The strike was illegal of purpose, the Company insists, first, because it
was staged for a trifling reason; and second, the union demands, which had
participated the strike, were already covered by an Industrial Court judgment,
for the alteration, modification or setting aside of which a certain procedure
has to be followed.
The Union began the strike because it believed in good faith that
settlement of their demands was at an impasse and that further negotiations
would only come to naught. It stopped the strike upon the belief they could go
back to work. Then it renewed the strike (or it started a new strike) as a
protest against the discrimination practiced by the Company. Both are valid
grounds for going on a strike.
It is true that on August 14, 1952 the Industrial Court promulgated a
decision in CIR Case No. 571-V, Marsman and Company Employees and
Laborer Association (MARCELA-FFW) vs. Marsman and Company, Inc.

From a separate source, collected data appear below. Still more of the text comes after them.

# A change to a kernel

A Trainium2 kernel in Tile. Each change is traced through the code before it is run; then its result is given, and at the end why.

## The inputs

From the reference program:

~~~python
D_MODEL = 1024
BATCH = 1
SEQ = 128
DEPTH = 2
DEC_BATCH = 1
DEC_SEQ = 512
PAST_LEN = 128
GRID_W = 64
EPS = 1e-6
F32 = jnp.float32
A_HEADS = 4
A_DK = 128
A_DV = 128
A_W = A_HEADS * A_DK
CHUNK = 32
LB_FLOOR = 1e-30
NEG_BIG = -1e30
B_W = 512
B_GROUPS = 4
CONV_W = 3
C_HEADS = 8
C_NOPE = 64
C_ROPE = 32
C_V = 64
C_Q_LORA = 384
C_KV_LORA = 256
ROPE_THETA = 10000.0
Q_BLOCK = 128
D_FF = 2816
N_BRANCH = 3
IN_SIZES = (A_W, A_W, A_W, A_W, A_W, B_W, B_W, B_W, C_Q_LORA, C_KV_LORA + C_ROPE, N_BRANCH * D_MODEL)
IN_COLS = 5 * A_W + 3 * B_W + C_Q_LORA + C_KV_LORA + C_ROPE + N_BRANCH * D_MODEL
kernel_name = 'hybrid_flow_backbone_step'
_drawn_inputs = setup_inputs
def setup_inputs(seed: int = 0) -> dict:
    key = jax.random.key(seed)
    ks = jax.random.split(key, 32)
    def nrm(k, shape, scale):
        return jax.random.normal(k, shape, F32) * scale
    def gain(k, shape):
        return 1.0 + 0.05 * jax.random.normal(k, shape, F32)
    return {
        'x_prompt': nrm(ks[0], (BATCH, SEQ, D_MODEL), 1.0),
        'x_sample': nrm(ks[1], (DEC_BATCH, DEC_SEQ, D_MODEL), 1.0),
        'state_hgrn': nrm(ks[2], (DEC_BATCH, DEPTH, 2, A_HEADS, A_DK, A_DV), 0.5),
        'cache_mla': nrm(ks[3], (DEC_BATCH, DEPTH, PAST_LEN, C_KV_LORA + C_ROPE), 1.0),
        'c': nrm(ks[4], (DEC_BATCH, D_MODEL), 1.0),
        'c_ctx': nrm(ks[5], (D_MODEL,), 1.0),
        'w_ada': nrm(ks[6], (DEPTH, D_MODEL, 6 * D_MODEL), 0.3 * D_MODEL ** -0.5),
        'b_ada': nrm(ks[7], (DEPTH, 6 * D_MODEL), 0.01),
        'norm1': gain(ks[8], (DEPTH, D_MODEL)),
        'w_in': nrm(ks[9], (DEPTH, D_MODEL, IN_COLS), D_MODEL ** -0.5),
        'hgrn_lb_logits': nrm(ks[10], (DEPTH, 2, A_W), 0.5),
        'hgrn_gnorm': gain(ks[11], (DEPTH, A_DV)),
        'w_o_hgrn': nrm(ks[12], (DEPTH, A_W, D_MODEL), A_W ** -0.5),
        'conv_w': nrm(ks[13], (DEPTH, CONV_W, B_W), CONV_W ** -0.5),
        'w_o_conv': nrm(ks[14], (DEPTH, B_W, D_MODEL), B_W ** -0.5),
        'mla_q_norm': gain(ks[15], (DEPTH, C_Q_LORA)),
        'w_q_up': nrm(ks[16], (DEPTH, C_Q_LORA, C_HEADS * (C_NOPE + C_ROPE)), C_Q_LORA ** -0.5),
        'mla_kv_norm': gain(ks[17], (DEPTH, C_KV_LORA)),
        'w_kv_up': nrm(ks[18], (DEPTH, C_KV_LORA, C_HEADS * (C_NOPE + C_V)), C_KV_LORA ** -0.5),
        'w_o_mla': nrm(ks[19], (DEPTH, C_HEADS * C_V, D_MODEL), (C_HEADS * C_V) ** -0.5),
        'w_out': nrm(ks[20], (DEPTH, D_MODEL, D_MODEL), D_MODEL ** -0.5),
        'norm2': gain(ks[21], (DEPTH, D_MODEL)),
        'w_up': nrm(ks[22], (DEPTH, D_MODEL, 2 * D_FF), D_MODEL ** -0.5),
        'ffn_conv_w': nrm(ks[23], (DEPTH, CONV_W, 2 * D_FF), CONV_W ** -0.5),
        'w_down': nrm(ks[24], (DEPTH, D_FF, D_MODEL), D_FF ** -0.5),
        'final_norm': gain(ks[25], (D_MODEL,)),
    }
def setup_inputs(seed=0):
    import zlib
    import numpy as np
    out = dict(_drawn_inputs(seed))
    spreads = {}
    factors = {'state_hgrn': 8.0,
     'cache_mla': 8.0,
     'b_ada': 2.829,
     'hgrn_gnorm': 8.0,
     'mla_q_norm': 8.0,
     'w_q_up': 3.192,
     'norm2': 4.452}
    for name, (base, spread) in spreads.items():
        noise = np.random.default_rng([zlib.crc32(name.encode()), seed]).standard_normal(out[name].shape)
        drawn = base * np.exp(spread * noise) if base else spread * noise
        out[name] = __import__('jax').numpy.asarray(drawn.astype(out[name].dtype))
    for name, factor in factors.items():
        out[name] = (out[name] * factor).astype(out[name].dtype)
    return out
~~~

However, except for demand for general salary increases, the demands in
said labor case were different from the demands which the Union made
before it went on strike. For this reason, it did not have to ask for modification
of the aforementioned judgment. It had only to give the proper strike notice, as
in fact it did.
The Company further argues that since the methods used by the
strikers were illegal, it had the right to refuse them readmission. Of the 69
complainants, nine, namely Alejandro Mojar, Manuel Mazo, Esteban Borja,
Cecilio Walo, Eugenio Valenzuela, Elias Matic, Marcos Buccat, Malisimo
Vargas and Ricardo Antonio were charged with and convicted of various
crime like coercion, malicious mischief, physical injuries, breach of the peace,
light threats, and damage to property, all committed during the period from
September 4, 1954 to October 12, 1954. Admittedly, the Company could not
have condoned those acts which were committed after it had offered to
reinstate the strikers. Nevertheless, as the lower court reasoned out, it does
not appear that the aforementioned individual acts were authorized or even
impliedly sanctioned by the Union. Hence, the other strikers who were
innocent of and did not participate in the illegal acts should not be punished
by being deprived of their right of reinstatement. It is only those who had been
found guilty who should be penalized by the loss of the right. 3
We now come to the question of backpay. In an economic strike, the
strikers are not entitled to backpay, since the employer should get the
equivalent day's work for what he pays his employees. During the time that
the strike was an economic one, complainants had no right to back pay. The
Industrial Court could not have made a finding of unfair laborpractice with
respect to such time, as none had so far been committed. This being an
unfair labor practice case, it cannot, therefore, order reinstatement much less
back pay for that period. 4
On the other hand, even after the court has made a finding of
unfair labor practice, it still has the discretion to determine whether or not to
grant back pay. Such discretion was not abused when it denied back wages
to complainants, considering the climate of violence which attended the strike
and picket that the complainants conducted. While the complainants ordered
reinstated did not actively take part in the acts of violence, their minatory
attitude towards the Company may be gathered from the fact that from the
very first day of the strike policemen had to patrol the strike zone in order to
preserve peace. dctai

WHEREFORE, the judgment appealed from is affirmed, without costs.


(Consolidated Labor Association of the Phils. v. Marsman & Co., Inc., G.R. No.